'You're Still Away'

By: Scott Perrault


"You're Still Away" by Robert Sullivan is a collection of short stories for golfers who seek, however briefly, to go inside the ropes and look beyond the mundane. You know: the "Tiger shot such and such" reports that populate our sports pages.

Having been around golf for 45 years and growing up looping at the local country club, I was immediately brought back to my youth by Sullivan's Chapter V, "Requiem for the Bag Toter." Sad to say, he rightly observes that the days of a young lad lugging a golf bag with the occasional word of advice from an older, wiser golfer are going the way of the dodo bird. That is, the caddie is pretty much becoming extinct.

As a young caddie, the most important lesson I learned was to have integrity and honor through golf. In the chapter written about former President Clinton, "Mulligans and Ms. Lewinsky: Why President Clinton's Golf Game Shouted Beware!" Sullivan propounds that golf is nothing without its sense of honor. He writes, "At the end of the long day, as you trudge to the 19th hole for requisite relief from the trials and travails of golf, there is reality to be confronted. And - sorry - that reality says a golf shot is not a 'mulligan,' it's a golf shot. Count it, count 'em all. Similarly, an act that might cause the spouse to shy some crockery at your head: count that, too."

The subjects in other chapters flow nicely from celebrities - Clint Eastwood, Ernie Els and Emeril Lagasse - to more obscure topics like speed golf, blind golf and golf course architecture. Each of the 25 chapters is infused with a personal touch that allows us to get to know the principals involved. In sum, Sullivan's book of essays is an informative and fun read for any golfer.
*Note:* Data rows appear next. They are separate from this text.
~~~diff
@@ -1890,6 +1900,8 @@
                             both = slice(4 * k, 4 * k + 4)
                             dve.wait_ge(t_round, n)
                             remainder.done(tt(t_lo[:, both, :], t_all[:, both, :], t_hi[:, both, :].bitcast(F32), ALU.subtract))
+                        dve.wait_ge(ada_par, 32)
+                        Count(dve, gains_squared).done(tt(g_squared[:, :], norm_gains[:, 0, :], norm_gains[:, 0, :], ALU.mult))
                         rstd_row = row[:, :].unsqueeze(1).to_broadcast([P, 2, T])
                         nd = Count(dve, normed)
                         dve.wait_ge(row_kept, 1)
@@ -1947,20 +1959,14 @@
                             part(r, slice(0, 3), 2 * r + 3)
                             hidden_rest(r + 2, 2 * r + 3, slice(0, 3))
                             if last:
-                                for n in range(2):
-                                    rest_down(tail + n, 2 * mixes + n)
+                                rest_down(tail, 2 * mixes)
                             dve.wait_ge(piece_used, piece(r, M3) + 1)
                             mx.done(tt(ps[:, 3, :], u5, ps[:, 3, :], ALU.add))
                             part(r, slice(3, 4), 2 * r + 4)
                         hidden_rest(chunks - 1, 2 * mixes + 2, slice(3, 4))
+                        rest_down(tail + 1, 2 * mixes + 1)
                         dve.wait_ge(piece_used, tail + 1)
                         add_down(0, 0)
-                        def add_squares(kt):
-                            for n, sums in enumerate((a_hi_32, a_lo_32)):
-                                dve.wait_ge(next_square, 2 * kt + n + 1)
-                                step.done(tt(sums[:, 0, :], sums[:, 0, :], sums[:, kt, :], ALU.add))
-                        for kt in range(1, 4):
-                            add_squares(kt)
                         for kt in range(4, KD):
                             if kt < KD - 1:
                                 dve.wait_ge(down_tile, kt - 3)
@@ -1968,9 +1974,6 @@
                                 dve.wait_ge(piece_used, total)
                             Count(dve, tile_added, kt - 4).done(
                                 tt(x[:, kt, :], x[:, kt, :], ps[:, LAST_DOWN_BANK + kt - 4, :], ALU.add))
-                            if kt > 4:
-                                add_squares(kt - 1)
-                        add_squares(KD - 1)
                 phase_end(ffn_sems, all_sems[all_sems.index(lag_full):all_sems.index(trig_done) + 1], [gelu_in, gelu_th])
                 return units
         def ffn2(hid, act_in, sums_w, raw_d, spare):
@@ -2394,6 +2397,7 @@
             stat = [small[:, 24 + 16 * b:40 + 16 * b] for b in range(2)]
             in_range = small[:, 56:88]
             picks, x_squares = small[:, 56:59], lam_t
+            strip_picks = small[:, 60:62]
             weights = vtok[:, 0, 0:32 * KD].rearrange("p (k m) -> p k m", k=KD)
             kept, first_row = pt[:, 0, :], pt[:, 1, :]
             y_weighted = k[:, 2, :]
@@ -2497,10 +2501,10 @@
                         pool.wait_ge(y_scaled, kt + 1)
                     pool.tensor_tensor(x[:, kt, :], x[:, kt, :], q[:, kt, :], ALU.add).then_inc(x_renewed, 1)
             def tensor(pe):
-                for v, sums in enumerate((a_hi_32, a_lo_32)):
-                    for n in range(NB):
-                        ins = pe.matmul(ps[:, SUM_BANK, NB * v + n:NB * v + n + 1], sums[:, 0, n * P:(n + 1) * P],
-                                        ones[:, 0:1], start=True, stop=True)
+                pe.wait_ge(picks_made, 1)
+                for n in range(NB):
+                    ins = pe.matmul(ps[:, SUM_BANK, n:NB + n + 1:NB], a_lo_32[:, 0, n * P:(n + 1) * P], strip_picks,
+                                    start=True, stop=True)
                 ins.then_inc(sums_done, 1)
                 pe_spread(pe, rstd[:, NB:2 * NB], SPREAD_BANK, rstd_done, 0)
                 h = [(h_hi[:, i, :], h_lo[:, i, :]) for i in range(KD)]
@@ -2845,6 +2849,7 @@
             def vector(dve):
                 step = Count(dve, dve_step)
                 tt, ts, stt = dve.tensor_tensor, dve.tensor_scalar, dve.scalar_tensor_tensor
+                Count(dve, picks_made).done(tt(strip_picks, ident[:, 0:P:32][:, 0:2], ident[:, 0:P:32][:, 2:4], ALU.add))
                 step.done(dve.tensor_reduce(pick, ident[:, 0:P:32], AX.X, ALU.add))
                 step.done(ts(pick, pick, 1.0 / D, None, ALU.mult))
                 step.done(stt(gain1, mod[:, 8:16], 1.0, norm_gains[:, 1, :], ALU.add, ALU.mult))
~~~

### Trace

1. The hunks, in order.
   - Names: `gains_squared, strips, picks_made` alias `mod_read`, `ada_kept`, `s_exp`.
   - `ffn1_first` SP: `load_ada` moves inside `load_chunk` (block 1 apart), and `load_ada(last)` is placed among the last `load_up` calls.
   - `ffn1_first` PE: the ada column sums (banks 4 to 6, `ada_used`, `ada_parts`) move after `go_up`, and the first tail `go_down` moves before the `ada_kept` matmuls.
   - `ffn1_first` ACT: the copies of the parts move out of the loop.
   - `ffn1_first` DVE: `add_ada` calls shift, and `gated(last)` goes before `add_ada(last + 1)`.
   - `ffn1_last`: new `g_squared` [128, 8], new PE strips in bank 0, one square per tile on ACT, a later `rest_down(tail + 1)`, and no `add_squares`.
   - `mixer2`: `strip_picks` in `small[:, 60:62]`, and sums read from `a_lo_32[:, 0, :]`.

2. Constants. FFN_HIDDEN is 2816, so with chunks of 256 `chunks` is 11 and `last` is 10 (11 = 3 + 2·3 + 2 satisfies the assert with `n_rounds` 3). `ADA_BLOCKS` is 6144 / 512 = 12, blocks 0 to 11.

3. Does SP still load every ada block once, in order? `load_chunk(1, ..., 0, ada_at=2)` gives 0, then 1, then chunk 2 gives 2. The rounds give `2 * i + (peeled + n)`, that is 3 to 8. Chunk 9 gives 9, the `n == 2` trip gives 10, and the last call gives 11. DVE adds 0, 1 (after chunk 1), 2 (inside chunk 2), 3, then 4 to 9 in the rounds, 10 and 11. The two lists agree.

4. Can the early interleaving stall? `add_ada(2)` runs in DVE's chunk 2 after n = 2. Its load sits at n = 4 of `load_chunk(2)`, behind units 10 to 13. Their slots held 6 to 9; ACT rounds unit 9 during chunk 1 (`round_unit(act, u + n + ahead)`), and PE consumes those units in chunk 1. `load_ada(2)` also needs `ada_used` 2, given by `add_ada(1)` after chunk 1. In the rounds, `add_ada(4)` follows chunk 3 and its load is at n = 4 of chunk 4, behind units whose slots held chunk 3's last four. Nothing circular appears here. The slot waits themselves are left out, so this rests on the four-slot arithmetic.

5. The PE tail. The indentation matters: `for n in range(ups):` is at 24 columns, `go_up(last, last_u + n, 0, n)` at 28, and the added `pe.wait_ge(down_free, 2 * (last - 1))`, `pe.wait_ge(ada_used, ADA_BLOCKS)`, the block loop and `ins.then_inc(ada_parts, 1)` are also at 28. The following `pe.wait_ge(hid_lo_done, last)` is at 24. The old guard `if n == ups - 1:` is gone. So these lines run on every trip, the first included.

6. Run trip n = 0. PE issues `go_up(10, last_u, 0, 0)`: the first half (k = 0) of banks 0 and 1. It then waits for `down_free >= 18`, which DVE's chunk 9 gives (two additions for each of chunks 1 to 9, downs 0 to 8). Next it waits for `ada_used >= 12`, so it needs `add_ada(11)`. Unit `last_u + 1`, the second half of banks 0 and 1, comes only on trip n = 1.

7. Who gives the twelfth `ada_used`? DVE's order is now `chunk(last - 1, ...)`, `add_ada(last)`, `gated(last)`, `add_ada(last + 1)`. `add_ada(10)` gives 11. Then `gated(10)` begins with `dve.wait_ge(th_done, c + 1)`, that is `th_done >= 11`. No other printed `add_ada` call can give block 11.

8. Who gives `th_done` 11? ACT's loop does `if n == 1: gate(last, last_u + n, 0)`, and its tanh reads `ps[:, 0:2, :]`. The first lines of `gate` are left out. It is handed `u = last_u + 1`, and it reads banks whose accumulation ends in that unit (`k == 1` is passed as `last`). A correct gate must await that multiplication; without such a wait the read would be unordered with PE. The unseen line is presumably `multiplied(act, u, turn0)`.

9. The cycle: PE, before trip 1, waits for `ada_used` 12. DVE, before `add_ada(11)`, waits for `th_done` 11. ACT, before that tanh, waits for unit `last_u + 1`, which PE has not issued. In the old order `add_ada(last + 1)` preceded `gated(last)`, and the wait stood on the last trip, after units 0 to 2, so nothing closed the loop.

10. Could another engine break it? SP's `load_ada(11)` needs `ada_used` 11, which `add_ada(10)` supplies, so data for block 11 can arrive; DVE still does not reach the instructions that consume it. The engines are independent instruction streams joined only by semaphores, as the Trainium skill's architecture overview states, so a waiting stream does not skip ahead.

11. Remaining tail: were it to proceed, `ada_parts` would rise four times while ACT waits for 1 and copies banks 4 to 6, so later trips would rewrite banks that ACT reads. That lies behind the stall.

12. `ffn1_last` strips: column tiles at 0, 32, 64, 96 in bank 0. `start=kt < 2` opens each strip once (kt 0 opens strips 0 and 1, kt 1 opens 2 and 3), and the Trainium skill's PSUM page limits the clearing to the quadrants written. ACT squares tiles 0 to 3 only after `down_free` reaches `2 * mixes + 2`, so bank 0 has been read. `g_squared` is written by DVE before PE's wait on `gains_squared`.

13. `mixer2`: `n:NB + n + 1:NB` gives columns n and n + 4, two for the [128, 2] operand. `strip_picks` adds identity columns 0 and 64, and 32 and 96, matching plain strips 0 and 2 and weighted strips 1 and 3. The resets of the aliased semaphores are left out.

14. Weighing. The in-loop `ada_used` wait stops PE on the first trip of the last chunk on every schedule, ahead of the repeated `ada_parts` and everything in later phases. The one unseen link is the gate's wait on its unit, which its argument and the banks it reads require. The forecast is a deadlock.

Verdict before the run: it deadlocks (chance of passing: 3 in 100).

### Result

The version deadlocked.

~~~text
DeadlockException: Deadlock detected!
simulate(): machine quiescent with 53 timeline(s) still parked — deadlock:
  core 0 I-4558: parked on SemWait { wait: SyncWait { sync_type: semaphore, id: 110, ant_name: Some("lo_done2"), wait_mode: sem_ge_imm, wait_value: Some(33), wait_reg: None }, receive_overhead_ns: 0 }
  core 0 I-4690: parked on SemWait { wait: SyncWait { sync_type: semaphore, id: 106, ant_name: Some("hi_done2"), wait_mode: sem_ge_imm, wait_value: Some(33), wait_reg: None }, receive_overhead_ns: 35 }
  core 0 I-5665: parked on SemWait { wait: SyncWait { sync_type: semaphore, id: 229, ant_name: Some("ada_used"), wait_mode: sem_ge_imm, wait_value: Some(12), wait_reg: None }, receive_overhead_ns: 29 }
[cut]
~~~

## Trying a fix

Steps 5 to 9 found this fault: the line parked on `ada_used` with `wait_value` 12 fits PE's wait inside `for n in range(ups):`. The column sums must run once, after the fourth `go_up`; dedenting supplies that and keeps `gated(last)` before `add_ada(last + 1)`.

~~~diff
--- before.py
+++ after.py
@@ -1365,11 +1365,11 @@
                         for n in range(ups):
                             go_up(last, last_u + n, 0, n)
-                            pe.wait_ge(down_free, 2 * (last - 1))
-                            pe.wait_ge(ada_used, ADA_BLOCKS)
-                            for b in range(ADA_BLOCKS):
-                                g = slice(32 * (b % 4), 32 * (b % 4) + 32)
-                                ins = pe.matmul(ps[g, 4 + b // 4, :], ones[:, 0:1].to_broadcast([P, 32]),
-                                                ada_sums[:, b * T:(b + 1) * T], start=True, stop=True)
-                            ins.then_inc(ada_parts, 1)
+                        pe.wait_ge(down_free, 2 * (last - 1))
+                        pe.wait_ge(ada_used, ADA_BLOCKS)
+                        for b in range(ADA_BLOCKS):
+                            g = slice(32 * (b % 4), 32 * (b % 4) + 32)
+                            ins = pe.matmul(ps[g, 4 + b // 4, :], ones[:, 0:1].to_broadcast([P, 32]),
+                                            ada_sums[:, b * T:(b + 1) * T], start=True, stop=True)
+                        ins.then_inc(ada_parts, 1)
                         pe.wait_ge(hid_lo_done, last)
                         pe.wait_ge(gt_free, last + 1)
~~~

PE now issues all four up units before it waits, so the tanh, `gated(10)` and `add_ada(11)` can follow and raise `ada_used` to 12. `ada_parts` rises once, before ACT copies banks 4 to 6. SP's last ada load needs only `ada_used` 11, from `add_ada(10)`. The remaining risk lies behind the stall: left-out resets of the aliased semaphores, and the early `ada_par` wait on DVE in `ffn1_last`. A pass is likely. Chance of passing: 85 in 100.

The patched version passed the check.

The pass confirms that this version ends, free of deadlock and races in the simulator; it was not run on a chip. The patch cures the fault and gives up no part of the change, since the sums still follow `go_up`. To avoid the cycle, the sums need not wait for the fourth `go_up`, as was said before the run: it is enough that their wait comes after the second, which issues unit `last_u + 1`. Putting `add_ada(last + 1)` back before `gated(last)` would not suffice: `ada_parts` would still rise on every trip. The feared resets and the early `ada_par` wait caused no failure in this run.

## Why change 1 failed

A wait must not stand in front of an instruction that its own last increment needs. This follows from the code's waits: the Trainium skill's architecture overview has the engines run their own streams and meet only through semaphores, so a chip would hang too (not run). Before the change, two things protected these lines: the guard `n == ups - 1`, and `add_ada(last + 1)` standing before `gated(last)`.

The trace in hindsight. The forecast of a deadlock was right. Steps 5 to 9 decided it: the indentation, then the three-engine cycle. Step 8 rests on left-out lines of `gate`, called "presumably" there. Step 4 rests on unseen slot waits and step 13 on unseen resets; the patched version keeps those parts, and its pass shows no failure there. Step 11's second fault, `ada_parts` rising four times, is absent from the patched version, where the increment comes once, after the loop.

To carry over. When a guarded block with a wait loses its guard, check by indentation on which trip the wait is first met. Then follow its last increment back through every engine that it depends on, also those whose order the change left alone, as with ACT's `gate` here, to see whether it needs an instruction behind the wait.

Through Sullivan's golf journal you will be brought inside the ropes and perhaps back to your youth, like I was. You can't beat that.

"You're Still Away," by Robert Sullivan, Maple Street Press, $19.95 (hardback), 240 pages, ISBN 978-934186-04-6.

Scott Perrault was born and raised in Seattle and is a graduate of the Seattle Golf Club caddie program. A mid-handicapper who loves the game and expects too much of his mediocre swing, actually likes playing golf with Kathy, his high school sweetheart and wife of 32 years.